## What you are asked to do
Find the line with "- **Step 19" in the records below. Copy it and every line after it, up to and including the line with "- **The sum".

## Records contained in a dataset
------------------------------

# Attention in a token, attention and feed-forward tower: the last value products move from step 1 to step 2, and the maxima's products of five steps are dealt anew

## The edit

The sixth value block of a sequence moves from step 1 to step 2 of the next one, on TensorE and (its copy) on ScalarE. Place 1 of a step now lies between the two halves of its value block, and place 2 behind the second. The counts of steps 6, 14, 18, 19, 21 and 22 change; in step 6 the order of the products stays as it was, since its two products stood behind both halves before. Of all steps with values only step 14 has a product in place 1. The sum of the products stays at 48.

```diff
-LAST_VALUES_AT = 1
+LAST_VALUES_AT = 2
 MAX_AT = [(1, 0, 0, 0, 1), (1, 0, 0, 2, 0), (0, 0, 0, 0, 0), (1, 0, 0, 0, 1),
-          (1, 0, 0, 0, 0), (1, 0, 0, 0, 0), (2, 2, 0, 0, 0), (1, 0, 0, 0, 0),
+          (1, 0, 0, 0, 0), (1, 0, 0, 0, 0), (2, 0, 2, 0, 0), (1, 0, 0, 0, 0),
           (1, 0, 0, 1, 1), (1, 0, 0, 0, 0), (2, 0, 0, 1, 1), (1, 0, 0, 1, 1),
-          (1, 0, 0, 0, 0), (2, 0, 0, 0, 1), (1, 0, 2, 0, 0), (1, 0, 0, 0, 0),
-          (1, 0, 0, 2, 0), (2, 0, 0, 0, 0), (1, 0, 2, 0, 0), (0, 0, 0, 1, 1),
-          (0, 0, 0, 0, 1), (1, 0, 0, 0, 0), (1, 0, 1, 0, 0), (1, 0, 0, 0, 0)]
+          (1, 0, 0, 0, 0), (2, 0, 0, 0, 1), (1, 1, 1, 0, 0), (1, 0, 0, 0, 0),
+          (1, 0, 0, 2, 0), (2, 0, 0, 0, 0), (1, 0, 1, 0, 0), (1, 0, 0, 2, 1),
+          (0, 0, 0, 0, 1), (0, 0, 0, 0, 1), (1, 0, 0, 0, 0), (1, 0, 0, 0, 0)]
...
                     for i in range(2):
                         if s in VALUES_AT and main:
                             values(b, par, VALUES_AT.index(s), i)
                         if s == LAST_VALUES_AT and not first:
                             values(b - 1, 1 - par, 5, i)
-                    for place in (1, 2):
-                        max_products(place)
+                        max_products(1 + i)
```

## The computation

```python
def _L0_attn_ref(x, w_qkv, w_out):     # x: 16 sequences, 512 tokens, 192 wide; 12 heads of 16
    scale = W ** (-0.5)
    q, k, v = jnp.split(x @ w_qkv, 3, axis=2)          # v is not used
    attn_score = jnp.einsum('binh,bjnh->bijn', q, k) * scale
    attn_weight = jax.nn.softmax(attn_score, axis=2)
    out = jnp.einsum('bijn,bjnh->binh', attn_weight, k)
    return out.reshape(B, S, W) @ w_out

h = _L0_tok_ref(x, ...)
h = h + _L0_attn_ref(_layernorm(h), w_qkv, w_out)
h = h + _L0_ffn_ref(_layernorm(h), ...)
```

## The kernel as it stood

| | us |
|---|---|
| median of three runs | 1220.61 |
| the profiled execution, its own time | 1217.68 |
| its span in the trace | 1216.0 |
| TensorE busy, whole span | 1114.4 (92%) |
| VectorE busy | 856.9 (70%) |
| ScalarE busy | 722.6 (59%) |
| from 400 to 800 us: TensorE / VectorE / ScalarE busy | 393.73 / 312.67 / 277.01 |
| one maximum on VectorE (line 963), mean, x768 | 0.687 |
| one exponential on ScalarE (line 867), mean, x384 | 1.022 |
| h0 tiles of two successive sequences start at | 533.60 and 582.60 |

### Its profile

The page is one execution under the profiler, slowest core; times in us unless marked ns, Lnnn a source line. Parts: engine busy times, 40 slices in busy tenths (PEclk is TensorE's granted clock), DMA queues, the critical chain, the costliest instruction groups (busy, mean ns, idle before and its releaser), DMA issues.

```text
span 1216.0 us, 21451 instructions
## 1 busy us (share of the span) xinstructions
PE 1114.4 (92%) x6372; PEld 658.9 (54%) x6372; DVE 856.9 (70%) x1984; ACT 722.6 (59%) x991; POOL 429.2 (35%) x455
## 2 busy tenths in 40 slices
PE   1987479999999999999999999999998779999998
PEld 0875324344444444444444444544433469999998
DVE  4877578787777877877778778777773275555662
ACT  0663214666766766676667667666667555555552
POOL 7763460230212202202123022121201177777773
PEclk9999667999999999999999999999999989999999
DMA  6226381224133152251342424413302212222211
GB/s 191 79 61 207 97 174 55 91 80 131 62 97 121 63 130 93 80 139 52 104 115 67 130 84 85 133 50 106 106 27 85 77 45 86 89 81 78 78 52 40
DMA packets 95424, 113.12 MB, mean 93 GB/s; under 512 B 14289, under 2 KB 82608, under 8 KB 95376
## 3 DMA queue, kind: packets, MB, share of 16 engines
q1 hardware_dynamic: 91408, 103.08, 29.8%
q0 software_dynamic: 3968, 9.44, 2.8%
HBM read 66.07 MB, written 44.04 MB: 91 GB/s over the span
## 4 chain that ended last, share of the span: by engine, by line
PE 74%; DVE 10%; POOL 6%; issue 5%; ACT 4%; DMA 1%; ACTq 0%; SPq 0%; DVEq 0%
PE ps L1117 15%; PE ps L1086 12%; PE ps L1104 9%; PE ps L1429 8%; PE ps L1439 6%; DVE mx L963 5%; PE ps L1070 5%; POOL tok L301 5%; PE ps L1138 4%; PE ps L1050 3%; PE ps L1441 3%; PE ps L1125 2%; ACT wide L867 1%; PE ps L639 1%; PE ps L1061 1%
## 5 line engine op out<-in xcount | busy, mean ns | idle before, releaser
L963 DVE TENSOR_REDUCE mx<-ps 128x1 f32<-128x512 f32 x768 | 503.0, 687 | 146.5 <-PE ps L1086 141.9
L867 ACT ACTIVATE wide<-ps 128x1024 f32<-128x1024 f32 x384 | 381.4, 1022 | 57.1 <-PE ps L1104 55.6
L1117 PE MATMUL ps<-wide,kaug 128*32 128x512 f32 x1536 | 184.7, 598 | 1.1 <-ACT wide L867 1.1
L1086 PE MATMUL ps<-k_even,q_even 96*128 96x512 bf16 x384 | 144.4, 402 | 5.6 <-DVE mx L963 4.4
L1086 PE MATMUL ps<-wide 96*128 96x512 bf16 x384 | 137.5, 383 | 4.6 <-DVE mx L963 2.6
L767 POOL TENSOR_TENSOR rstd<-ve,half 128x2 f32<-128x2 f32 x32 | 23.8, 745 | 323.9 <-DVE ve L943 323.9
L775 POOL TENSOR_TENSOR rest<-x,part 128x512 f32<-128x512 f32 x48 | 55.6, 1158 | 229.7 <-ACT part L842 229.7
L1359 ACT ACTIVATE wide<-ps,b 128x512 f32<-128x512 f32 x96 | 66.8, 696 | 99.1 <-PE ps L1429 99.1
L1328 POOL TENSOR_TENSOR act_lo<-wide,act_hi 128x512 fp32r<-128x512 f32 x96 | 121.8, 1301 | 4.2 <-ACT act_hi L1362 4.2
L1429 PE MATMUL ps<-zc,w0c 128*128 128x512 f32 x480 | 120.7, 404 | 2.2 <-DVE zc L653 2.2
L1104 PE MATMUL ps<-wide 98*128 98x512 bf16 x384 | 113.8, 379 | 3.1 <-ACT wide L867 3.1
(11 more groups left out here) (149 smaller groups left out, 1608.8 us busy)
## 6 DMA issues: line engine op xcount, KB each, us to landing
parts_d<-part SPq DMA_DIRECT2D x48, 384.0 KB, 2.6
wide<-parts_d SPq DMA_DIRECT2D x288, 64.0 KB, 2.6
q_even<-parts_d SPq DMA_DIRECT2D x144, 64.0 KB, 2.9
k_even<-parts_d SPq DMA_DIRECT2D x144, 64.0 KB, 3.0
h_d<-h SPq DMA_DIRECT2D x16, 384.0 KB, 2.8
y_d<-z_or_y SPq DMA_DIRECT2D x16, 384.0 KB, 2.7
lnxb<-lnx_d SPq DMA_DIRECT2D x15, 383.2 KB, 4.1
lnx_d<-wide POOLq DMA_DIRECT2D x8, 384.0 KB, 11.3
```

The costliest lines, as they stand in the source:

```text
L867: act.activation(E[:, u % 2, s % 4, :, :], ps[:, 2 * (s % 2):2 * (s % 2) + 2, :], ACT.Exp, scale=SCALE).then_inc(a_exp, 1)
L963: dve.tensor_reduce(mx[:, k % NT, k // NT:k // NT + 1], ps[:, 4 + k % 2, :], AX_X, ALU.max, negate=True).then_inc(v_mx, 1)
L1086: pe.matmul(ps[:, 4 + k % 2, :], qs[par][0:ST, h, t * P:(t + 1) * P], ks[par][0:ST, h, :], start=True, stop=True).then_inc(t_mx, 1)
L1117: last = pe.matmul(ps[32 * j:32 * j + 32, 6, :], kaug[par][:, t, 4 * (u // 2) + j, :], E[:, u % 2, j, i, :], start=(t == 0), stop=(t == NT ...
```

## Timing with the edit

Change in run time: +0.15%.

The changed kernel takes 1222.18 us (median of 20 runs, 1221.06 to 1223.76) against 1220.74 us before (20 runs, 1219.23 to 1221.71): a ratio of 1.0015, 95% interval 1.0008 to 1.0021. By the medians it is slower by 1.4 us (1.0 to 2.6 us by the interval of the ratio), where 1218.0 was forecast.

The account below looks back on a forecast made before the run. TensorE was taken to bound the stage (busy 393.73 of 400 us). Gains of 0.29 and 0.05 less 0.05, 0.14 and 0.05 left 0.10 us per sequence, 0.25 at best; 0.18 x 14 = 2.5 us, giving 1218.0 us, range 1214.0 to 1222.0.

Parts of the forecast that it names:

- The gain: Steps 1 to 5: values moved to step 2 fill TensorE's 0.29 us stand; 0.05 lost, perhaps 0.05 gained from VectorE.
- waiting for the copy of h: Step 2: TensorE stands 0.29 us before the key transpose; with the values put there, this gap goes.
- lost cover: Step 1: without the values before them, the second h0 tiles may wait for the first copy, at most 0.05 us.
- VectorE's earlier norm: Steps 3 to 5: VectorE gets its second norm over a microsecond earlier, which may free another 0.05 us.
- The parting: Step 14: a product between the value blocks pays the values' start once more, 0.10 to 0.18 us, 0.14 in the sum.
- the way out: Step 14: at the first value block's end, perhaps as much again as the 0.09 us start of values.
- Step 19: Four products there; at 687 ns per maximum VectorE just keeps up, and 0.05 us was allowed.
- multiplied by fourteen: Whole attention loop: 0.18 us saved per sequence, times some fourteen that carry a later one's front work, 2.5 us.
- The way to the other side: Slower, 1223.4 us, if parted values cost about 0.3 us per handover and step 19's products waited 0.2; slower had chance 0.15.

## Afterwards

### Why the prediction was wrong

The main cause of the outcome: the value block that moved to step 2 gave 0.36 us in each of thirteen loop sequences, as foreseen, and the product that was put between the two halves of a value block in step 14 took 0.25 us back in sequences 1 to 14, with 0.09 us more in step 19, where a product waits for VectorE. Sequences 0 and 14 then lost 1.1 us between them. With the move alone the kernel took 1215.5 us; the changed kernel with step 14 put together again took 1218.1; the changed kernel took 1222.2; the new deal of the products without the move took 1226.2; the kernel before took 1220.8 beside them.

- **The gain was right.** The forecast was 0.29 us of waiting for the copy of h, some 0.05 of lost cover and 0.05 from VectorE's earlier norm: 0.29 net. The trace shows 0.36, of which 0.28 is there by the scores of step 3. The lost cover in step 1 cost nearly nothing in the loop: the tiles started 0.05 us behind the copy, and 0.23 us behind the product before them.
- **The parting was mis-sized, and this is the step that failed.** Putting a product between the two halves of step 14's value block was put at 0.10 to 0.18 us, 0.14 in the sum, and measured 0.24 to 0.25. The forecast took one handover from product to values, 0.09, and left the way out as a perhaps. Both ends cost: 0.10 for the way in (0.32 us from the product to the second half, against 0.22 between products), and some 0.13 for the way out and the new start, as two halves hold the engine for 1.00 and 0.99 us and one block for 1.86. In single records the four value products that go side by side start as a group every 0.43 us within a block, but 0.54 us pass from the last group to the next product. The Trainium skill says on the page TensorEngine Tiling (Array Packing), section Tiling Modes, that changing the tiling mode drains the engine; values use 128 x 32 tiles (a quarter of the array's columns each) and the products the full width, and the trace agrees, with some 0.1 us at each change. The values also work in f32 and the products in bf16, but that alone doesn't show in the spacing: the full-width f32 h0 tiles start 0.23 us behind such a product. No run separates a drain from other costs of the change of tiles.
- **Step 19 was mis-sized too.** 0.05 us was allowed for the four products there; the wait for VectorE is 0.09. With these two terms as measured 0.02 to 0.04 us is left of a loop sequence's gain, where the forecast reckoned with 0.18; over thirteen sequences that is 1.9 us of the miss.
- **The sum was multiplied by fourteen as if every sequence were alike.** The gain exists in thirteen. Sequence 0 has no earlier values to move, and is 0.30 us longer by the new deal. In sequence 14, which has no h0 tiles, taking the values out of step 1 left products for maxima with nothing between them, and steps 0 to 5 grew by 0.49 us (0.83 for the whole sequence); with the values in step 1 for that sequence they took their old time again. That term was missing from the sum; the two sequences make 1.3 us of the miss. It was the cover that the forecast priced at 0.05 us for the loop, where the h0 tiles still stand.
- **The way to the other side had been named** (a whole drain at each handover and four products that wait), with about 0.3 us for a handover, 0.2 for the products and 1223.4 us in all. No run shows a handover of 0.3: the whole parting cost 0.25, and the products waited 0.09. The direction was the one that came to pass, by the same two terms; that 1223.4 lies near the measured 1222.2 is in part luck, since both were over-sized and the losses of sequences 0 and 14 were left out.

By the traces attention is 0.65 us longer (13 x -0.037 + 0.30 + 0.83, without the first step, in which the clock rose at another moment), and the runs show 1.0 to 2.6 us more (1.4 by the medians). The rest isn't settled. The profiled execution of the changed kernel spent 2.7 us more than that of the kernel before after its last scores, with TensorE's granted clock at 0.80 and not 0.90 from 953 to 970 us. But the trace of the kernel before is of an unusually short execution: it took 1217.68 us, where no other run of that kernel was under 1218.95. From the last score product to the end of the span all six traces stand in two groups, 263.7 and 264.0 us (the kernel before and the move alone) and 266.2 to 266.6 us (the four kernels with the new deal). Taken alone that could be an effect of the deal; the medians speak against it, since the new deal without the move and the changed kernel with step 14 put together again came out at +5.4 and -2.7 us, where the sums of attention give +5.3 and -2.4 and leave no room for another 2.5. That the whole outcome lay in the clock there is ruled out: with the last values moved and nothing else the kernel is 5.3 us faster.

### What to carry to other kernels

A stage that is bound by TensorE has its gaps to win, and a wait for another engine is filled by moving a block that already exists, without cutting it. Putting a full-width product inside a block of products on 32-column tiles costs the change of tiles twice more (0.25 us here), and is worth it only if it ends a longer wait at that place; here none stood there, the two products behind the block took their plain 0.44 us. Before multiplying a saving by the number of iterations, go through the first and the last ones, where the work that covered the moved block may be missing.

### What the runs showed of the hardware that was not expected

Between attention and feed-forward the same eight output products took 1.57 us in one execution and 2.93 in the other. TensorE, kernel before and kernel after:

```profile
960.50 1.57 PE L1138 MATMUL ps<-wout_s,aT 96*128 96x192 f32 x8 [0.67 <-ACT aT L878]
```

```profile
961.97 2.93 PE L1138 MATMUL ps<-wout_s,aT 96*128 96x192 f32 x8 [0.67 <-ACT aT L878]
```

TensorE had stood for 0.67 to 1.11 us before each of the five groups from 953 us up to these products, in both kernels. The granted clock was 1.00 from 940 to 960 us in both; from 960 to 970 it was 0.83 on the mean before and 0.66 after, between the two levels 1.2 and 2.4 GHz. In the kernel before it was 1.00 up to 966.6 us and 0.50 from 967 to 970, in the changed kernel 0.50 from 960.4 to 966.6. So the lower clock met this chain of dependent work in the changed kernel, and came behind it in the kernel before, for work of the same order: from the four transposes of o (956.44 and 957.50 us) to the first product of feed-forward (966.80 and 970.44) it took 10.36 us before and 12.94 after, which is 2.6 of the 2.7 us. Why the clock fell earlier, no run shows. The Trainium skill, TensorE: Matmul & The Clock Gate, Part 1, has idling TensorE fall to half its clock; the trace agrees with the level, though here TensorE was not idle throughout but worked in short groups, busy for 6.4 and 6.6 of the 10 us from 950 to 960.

------------------------------

## Response area
- **Step 19 was mis-sized too.** 0.05 us was allowed for the four products there; the wait for VectorE is 0.09. With these two terms as measured 0.02 to 0.04 us is left of a loop sequence's gain, where the forecast reckoned with 0.18; over thirteen sequences that is 1.9 us of the miss.
- **The sum was multiplied by fourteen as if every sequence were alike.** The gain exists in thirteen. Sequence 0 has no earlier values to move, and is 0.30 us longer by the new deal. In sequence 14, which has no h0 tiles, taking the values out of step 1 left products for maxima with nothing between them, and steps 0 to 5 grew by 0.49 us (0.83 for the whole sequence); with the values in step 1 for that sequence they took their old time again. That term was missing from the sum; the two sequences make 1.3 us of the miss. It was the cover that the forecast priced at 0.05 us for the loop, where the h0 tiles still stand.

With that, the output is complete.